Data listing
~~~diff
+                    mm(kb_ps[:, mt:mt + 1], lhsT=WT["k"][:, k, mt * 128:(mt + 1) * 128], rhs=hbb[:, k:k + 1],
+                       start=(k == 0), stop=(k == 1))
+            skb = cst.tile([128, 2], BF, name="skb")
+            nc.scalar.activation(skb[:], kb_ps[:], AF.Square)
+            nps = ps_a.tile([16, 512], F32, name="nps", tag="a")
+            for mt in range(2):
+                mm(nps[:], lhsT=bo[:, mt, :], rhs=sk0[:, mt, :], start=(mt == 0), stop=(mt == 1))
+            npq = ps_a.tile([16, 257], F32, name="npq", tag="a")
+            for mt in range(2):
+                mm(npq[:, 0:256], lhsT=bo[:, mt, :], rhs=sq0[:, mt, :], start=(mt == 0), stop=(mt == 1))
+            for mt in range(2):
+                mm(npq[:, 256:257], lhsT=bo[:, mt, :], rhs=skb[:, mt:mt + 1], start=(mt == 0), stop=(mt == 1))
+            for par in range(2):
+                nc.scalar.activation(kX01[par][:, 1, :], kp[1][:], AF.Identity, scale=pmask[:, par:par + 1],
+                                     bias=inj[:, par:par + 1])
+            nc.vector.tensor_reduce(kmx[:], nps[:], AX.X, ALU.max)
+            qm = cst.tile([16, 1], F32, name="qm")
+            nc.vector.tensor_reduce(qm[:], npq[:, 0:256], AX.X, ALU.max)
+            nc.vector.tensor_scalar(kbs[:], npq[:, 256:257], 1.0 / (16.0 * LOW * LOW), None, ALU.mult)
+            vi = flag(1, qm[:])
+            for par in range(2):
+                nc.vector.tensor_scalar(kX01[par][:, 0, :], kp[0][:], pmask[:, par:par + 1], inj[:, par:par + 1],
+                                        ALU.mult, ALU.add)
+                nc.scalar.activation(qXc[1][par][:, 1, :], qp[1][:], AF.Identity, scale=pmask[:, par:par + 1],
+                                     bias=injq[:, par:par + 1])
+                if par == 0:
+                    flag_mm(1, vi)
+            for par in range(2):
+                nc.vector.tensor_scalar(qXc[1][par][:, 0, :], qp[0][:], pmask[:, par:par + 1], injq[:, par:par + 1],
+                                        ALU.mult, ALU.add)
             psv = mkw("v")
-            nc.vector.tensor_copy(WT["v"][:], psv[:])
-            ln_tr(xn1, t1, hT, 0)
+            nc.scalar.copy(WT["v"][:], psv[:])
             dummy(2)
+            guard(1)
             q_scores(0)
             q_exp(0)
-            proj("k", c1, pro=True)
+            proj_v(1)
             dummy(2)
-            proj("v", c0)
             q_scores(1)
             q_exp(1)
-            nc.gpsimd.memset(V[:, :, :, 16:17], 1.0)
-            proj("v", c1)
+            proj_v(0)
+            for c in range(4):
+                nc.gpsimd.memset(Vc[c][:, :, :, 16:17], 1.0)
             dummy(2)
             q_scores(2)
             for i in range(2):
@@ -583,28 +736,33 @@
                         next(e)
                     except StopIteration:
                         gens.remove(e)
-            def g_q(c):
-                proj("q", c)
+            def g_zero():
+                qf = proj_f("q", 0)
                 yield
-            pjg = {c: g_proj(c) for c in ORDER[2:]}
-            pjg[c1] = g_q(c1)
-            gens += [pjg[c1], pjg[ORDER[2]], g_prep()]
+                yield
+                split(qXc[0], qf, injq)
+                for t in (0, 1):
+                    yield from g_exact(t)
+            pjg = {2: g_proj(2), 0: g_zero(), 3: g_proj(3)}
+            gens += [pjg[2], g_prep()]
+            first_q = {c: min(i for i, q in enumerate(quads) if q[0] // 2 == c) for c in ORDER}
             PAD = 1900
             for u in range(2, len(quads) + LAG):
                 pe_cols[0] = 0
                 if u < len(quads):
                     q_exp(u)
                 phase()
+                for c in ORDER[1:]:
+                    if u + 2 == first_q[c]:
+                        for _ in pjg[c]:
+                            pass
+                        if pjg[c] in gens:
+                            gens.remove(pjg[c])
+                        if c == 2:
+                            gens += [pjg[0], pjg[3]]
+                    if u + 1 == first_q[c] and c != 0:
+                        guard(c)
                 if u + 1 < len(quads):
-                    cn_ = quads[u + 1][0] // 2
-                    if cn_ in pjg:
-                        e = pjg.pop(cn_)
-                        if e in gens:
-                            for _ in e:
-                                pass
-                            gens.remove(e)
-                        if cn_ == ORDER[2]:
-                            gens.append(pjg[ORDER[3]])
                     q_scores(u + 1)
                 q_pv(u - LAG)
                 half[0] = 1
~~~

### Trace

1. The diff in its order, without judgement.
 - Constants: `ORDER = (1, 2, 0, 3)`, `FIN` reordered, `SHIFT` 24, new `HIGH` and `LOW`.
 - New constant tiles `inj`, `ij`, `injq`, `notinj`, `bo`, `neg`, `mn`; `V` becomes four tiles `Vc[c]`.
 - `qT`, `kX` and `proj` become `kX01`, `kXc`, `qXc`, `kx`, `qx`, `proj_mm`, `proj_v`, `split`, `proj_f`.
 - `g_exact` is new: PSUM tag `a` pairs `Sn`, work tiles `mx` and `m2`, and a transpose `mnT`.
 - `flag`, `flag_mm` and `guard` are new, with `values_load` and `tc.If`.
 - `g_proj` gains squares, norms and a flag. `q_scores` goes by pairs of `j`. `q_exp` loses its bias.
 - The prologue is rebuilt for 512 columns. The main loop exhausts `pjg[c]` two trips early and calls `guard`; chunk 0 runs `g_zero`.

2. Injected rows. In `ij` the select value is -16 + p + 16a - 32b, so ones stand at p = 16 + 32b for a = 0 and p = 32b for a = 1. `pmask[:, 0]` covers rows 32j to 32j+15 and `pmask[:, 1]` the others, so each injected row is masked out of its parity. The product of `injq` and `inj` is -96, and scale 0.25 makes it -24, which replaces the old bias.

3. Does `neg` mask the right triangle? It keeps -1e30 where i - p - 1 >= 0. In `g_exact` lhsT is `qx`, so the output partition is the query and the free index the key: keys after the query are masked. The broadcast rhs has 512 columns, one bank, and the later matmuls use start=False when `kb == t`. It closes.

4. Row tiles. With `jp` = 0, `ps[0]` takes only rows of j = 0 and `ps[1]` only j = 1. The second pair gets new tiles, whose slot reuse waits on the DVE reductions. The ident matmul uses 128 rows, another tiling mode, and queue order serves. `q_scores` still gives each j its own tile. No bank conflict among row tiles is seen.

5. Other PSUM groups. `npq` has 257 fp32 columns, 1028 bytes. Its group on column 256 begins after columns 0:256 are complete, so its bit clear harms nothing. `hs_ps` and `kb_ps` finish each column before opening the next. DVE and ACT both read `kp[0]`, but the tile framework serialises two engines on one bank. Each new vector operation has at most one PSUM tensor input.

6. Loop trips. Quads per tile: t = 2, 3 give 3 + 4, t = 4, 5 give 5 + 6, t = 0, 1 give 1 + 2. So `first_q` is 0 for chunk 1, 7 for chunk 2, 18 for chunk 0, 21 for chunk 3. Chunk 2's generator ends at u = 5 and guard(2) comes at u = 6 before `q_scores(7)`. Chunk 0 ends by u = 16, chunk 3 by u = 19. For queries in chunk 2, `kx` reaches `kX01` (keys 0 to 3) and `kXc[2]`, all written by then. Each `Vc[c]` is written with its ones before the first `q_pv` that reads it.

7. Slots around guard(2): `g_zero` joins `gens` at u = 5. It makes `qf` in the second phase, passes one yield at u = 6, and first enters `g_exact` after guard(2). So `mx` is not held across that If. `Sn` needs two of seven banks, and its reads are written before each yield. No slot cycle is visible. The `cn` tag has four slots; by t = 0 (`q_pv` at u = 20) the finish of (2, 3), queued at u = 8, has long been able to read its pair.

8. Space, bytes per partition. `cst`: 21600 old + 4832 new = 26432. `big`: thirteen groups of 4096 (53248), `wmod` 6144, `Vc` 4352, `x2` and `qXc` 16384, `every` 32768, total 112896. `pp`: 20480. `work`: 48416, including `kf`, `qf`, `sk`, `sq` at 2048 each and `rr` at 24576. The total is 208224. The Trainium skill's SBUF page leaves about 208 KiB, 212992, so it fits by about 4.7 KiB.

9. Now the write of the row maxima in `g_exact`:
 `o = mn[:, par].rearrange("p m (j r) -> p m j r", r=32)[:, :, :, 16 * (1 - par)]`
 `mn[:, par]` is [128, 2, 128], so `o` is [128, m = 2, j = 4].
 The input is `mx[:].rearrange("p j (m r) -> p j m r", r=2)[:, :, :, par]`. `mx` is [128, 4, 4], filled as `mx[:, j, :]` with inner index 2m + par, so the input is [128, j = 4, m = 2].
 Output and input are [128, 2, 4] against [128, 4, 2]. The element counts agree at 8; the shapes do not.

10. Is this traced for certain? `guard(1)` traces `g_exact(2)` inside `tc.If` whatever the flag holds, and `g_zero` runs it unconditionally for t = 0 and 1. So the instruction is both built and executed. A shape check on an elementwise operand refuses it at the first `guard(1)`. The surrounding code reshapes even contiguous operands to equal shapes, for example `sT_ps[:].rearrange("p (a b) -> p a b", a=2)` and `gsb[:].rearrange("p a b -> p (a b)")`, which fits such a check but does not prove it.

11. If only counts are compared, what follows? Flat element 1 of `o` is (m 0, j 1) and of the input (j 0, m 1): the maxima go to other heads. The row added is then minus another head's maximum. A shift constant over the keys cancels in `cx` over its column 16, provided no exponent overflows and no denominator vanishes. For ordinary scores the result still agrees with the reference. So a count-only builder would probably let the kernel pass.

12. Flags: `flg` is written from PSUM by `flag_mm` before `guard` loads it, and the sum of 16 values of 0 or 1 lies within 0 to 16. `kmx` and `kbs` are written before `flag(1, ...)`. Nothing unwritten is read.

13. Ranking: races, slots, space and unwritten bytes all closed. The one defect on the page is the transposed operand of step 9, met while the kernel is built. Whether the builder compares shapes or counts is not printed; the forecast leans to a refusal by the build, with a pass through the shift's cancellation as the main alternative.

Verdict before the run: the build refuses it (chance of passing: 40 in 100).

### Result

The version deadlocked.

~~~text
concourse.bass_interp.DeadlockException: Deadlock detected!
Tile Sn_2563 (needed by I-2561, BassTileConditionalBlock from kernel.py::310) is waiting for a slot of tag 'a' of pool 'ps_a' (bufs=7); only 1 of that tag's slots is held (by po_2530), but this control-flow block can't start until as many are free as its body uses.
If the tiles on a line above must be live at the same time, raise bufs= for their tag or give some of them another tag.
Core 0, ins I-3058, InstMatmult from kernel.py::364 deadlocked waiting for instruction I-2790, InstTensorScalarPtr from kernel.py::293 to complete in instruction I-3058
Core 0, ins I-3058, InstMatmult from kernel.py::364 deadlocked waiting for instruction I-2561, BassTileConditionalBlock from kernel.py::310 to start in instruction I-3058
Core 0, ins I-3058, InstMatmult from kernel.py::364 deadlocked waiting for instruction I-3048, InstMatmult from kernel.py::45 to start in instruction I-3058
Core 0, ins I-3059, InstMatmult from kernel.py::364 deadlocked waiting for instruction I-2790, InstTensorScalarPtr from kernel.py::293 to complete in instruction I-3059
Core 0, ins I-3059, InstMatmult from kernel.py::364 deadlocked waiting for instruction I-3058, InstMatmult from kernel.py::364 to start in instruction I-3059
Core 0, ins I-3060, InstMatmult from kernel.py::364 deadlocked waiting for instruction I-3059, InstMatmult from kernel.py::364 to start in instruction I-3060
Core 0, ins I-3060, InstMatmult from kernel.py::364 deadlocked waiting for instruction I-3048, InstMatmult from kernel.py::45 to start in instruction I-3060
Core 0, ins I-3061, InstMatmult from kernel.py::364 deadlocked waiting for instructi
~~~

Problem to work on
Would you please repeat exactly the lines above, starting at the line with "r=32)[:, :, :, 16" and stopping at the line with "[128, j = 4, m = 2].", both included?

Reply to the exercise
 `o = mn[:, par].rearrange("p m (j r) -> p m j r", r=32)[:, :, :, 16 * (1 - par)]`
 `mn[:, par]` is [128, 2, 128], so `o` is [128, m = 2, j = 4].
 The input is `mx[:].rearrange("p j (m r) -> p j m r", r=2)[:, :, :, par]`. `mx` is [128, 4, 4], filled as `mx[:, j, :]` with inner index 2m + par, so the input is [128, j = 4, m = 2].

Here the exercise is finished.